As you can see, the 10.10.10.0/24 via 10.144.119.0 dev ztks5srcp7 route does not have a metric set and seems to sit at a higher precedence than the 10.10.10.0/24 dev wlp2s0 route.

novirium commented 5 years ago

Got curious about this again this morning, and correct me if I'm wrong (I'm by no means familiar with Linux kernel programming), but it looks like no metric is being passed at all on Linux when a route is being added. I've attempted to follow the logic through below:

A generic, default metric of 5000 is set here, and passed in to EthernetTap, which hands it out to whatever OS implementation is used. As far as I can tell, Mac and others like BSD run a command to bring the interface up, which uses the "metric" value passed down from EthernetTap when creating the interface.

On Linux though, the metric needs to be set when routes are added (there's not a simple way to set a default metric on an interface - you can't do it via ifconfig or the RTNetlink system that is used by ZT on Linux for interface creation). The command that's run to add routes on Linux is defined here, and currently doesn't have any support for setting the route metric.

Tentatively, a "metric" string could simply be added on the end of the commands run here, but at the moment the metric value isn't passed down to the ManagedRoute instance, and so some other structure would also need to be added to enable it to be set as a value on a ManagedRoute. I imagine this would have complications with similar per-route support on other OSes, so maybe instead for now the metric value could be directly pulled from the n.tap.metric when the ManagedRoute is created here? That way the metric set in EthernetTap is still the source of truth, and treated as a per-interface value.

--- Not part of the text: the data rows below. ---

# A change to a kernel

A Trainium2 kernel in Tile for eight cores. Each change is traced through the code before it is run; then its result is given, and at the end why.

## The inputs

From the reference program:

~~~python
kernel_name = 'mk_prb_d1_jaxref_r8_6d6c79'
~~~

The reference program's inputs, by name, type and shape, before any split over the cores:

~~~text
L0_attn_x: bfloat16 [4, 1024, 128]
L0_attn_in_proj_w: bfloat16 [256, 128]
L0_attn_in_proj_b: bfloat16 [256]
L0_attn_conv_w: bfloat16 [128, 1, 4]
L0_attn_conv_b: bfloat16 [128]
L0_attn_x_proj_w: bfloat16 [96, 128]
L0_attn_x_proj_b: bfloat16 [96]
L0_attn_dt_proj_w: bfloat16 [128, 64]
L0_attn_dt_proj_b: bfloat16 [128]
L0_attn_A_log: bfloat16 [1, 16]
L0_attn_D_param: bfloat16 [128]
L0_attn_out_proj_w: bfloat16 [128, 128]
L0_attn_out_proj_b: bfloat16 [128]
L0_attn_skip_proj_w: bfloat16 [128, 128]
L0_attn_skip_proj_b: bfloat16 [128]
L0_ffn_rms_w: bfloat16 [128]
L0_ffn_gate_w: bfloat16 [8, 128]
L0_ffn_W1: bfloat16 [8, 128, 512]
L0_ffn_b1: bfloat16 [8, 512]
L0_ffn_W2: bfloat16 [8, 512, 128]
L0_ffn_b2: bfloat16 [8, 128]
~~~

It looks like this would require changes touching a few places down through the source, and I'm by no means familiar enough to be able to implement this personally. Being able to set a high metric would be an incredibly useful feature on Linux though, and solve a lot of weird little issues people have had using ZT as a way to provide access to local networks with portable devices.

TheBestPessimist commented 4 years ago

Bumping this as i sufffer the same problem: 2 laptops connected to the same wireless and with zerotier running. When i transfer a 1gb file, the speed is very slow (that of my isp). when i disable zerotier on any of those laptops, the transfer speed goes back to normal lan (wireless) speed.

ihipop commented 4 years ago

same issue。I think a router metric to static routers is a better Solution

ihipop commented 4 years ago

same issue。I think a router metric to static routers is a better Solution

I install ZeroTier One in my UBNT router,which has a 192.168.1.1/24 sub-net on eth1 at home,this device also has a ZeroTier private address 10.10.10.10 I add a static router 192.168.1.1/24 via 10.10.10.10 on my.zerotier.com so that my android device can visit 192.168.1.1/24 sub-net on eth1 at home ,but when I run ZeroTier One in my UBNT router,It will add a router 192.168.1.1/24 sub-net via 10.10.10.10 too,which make the router 192.168.1.1/24 sub-net on eth1 invalid and LAN device can not visit internet via UBNT router

I think a router metric to static routers on my.zerotier.com is a better Solution

pulento commented 3 years ago

Got curious about this again this morning, and correct me if I'm wrong (I'm by no means familiar with Linux kernel programming), but it looks like no metric is being passed at all on Linux when a route is being added. I've attempted to follow the logic through below:

A generic, default metric of 5000 is set here, and passed in to EthernetTap, which hands it out to whatever OS implementation is used. As far as I can tell, Mac and others like BSD run a command to bring the interface up, which uses the "metric" value passed down from EthernetTap when creating the interface.

On Linux though, the metric needs to be set when routes are added (there's not a simple way to set a default metric on an interface - you can't do it via ifconfig or the RTNetlink system that is used by ZT on Linux for interface creation). The command that's run to add routes on Linux is defined here, and currently doesn't have any support for setting the route metric.

Tentatively, a "metric" string could simply be added on the end of the commands run here, but at the moment the metric value isn't passed down to the ManagedRoute instance, and so some other structure would also need to be added to enable it to be set as a value on a ManagedRoute. I imagine this would have complications with similar per-route support on other OSes, so maybe instead for now the metric value could be directly pulled from the n.tap.metric when the ManagedRoute is created here? That way the metric set in EthernetTap is still the source of truth, and treated as a per-interface value.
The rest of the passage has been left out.